WHAT THE TASK ASKS: Take the data below and filter it for lines containing the word "adds"; show each line found.

Records from a data collection
++++++++++

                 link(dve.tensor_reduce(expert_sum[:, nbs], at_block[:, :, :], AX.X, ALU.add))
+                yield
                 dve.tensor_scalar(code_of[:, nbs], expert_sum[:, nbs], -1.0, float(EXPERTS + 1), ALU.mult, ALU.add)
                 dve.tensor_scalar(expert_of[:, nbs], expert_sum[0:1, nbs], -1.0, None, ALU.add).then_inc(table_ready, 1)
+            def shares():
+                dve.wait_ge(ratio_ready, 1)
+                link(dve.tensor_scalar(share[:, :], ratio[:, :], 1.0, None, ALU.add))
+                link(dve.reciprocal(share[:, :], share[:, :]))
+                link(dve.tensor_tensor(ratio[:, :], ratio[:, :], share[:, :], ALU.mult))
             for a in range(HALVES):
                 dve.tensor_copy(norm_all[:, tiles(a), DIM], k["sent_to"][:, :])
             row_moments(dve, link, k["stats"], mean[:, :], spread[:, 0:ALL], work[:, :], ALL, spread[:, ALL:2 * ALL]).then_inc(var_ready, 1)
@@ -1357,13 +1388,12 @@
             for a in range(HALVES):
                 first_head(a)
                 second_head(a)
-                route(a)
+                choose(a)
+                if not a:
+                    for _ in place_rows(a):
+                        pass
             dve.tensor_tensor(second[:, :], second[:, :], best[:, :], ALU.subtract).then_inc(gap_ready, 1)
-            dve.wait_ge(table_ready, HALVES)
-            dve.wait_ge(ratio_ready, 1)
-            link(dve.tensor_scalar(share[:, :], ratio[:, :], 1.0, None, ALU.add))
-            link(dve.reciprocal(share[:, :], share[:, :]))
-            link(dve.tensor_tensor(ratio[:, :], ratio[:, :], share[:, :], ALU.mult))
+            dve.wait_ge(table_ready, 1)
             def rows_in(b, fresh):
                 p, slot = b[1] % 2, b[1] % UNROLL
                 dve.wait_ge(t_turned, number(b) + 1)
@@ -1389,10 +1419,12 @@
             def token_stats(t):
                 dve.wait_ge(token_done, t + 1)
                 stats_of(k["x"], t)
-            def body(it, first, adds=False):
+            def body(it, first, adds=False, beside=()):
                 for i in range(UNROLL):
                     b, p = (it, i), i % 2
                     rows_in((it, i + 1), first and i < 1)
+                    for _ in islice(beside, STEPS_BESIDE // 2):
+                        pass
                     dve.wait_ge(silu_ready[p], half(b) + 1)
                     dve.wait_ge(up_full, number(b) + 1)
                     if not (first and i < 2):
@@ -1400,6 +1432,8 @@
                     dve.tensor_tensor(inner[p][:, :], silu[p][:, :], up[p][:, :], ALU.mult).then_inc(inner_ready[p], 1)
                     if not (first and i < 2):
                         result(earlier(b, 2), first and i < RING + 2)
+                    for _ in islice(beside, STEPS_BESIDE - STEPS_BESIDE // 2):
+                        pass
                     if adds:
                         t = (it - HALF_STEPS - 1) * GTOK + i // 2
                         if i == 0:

++++++++++

SOLUTION FOR THIS TASK:
-            def body(it, first, adds=False):
+            def body(it, first, adds=False, beside=()):
                     if adds:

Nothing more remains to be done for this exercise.